Using PVC to bind runner to save terraform state file during crash

Hello,

When terraform runner pod is killed or crashed on kubernetes cluster, we find that terraform state file is also getting deleted along with pod and having mismatch with resources.
I am working on a solution to use PVC as an option to store our terraform state file by bounding PVC with runner pod.
I am making the change in config.toml file by adding

[[runners.kubernetes.volumes.pvc]]
  name = "runner-claim"
  mount_path = "/builds"
 driver = "kubernetes.io/aws-ebs"

By making this change, I am able to bind PVC with runner. But when I tested this, Killing the runner pod and rerunning the gitlab job to create a runner (and binding to same PVC) to create the infrastructure again is creating duplicate resources. This means that it is not able to pick up the previously created terraform state file on pod which was killed
Can anyone advise on my solution that terraform state can saved on disk which can be rebounded with pod by using PVC.

Thanks,
Sandeep

Are you using local state files or a remote state location (e.g. S3 buckets)?

Or is this that you are killing a Terraform run before it has been completed? If so, it is expected that this would cause issues. Terraform should not be killed forcefully and needs to be allowed to finish the process, at which time the state file is updated - you want to be using remote state (S3, database, etc.) rather than a local disk.

If Terraform is killed without being allowed to complete any changes that have actually happened will not be recorded in the state file. As a result you’d need to manually fix things - importing resources that were created or using terraform state rm to remove what has been destroyed.

Hi stuart-c,
Thanks for your reply. We are storing terraform state file in S3 backend and S3 backend files are updated after the successful completion of terraform.
We are working on a solution in which gitlab runner is crashed by itself when terraform apply command is running and this cause issues with several resources that has been created as those resources does not have any terraform state file linked and posted on S3.
For this reason to store the terraform state file, we are trying to use PVC attaching with gitlab runner pod where terraform apply script is executed.

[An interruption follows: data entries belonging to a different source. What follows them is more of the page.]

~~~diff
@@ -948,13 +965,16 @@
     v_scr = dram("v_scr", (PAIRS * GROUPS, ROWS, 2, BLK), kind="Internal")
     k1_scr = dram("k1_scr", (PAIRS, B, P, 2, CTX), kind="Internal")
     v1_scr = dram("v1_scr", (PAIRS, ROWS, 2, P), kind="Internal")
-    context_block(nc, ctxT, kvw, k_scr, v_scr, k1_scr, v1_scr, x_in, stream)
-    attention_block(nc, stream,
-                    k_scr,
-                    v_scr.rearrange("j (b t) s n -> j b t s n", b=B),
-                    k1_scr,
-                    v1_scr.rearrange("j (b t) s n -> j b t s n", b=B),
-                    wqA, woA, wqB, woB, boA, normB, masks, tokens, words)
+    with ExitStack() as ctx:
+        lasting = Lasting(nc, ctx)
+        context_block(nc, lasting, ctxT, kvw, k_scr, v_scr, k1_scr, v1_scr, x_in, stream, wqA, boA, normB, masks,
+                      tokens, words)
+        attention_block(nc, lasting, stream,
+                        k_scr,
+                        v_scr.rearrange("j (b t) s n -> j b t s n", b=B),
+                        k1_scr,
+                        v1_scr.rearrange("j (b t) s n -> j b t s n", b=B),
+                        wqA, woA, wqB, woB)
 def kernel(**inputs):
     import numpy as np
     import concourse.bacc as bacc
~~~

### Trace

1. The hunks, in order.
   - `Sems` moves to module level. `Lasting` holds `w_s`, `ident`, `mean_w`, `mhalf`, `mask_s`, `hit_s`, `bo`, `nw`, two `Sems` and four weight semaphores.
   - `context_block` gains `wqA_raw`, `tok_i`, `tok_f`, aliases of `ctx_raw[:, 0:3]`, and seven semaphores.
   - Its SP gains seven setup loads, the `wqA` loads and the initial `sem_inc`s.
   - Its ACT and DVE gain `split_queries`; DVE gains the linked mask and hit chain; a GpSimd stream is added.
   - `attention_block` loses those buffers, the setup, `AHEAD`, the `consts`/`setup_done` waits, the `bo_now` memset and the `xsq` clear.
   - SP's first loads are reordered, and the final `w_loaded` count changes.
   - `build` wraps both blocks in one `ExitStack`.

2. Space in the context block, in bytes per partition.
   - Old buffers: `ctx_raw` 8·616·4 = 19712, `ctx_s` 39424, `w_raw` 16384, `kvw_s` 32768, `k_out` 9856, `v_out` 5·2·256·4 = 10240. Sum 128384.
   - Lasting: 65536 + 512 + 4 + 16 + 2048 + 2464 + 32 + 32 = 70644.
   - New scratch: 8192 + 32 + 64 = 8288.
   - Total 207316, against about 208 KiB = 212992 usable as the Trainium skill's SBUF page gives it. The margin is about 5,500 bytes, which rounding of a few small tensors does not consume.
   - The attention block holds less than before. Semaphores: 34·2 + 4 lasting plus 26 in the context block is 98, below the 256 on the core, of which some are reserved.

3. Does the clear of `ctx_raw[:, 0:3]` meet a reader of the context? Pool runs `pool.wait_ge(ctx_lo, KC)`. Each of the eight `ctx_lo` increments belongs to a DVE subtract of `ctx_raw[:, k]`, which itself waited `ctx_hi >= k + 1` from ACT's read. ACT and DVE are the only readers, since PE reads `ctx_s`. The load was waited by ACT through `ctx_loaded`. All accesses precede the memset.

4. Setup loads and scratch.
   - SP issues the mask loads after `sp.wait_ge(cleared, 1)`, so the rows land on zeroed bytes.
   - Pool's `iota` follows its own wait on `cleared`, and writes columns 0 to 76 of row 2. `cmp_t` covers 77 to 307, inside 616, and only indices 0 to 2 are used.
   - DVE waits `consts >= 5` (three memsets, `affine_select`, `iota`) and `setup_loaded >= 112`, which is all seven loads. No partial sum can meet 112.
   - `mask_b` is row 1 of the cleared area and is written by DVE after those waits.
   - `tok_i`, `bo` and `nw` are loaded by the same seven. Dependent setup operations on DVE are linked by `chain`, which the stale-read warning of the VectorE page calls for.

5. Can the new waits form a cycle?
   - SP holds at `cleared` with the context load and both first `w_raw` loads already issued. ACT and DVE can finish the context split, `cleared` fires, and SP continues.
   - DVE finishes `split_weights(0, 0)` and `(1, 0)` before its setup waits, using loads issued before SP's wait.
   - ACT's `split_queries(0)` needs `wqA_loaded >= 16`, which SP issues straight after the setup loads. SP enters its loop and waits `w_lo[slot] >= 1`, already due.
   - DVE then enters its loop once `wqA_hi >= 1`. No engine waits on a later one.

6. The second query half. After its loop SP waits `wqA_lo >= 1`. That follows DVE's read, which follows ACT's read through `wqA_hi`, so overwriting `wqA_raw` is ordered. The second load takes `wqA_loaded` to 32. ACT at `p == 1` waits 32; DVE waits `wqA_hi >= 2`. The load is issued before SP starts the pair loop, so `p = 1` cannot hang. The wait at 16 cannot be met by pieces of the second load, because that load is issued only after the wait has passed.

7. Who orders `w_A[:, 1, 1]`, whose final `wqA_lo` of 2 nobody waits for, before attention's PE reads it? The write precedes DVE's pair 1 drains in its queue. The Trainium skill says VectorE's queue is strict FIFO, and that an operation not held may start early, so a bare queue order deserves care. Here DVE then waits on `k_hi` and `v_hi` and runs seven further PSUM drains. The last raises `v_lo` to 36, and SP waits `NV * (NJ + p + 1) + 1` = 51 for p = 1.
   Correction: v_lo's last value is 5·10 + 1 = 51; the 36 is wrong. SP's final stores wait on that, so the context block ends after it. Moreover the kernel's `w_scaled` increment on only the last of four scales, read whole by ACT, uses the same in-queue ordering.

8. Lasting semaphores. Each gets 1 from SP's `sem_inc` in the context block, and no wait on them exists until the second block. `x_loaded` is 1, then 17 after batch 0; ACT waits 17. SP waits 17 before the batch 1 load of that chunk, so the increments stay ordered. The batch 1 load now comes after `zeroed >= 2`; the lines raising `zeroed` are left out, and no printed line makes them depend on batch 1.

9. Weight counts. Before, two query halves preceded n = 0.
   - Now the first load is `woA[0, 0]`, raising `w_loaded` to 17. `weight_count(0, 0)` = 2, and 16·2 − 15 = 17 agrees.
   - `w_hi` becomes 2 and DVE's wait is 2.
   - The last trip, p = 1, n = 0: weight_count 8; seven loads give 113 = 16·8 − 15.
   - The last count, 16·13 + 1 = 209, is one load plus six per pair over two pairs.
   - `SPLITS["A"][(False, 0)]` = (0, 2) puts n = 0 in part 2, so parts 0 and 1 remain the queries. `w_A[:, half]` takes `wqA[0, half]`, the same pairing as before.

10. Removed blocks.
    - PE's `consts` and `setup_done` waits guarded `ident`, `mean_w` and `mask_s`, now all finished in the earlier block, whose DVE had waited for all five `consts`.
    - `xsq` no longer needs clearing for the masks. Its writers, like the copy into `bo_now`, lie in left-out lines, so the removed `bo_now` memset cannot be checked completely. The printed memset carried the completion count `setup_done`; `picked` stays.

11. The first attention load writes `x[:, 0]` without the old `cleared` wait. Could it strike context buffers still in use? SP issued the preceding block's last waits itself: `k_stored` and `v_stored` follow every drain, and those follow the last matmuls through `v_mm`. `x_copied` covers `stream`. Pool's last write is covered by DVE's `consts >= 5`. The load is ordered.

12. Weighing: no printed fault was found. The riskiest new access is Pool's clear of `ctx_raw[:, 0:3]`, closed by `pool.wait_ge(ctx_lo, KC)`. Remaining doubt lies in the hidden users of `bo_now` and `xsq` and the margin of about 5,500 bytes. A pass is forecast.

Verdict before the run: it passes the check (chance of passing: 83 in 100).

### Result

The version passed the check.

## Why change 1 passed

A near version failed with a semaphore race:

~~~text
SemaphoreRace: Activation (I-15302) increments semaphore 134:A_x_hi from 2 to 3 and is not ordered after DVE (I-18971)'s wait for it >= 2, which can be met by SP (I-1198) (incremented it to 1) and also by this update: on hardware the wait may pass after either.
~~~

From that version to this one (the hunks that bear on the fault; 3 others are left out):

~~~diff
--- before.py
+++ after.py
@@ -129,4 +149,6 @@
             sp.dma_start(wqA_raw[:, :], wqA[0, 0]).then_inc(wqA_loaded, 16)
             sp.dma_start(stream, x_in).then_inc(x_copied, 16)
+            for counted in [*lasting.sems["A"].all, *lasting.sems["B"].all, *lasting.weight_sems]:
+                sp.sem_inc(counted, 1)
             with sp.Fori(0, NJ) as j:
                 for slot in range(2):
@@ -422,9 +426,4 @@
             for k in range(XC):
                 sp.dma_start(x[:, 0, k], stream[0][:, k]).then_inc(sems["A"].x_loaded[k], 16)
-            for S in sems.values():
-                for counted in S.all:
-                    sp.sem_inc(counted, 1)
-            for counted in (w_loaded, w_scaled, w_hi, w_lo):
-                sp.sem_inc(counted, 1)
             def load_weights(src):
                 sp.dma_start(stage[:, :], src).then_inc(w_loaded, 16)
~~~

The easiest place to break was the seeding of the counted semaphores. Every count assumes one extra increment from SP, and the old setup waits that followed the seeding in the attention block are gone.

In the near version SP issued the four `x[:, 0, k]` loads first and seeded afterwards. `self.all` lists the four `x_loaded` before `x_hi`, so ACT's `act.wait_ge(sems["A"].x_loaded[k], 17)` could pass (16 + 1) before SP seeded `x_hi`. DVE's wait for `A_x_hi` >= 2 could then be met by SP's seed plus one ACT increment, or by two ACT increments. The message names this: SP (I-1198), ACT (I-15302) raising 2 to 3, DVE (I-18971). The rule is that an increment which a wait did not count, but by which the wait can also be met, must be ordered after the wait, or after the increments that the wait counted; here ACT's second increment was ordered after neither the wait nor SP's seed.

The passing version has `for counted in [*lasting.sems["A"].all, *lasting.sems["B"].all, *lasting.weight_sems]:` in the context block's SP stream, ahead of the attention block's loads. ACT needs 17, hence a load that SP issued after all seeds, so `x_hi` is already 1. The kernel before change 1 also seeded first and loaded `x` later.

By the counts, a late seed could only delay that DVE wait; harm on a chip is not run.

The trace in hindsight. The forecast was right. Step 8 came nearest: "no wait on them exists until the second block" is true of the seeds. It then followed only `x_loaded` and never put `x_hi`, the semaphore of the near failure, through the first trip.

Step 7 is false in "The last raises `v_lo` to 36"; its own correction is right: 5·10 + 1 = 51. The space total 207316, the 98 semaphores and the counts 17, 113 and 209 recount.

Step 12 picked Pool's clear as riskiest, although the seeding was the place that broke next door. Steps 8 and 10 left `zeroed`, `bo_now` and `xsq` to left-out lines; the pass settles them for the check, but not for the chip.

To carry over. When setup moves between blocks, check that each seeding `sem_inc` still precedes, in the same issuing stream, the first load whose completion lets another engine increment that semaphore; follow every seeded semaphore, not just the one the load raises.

We expect it should store some portion of state file that can used/updated on the next run of runner while attaching the same PVC when earlier one was crashed.
We want to avoid manual work like using terraform import or terraform state rm and want our pipelines by itself handles all kinds of crash of runner when terraform apply runs. Is our solution looks feasible to you? Does terraform updates the terraform state file in runner on disk that we can use after attaching the PVC.
Thanks,

With remote state I don’t think there is anything on disk at all - the state download from S3 is held in memory until it is sent back to S3 once the run finishes.

You will need to either work on ensuring your runner doesn’t get killed or accept that you will occasionally need to use import and state rm to fix things - we very rarely see issues like this as Terraform runs don’t get killed.

Hi Stuart-c,
You mean that we don’t have temporary file created that will hold the partial data on this disk when we use S3 as a backend.
If we don’t use the remote backend and use the local backend as gitlab runner to hold terraform state file. will then it creates the temporary files on disk that can bounded with PVC and rebounded to new runner when it crashed and job restarted. What do you think?

Thanks,

I would imagine it still might hold things in memory.

Whatever you try killing Terraform is likely to result in a state file being out of sync with reality in many situations, with the resulting manual fixing being needed.

I would suggest focussing your efforts on stopping Terraform being killed in the first place.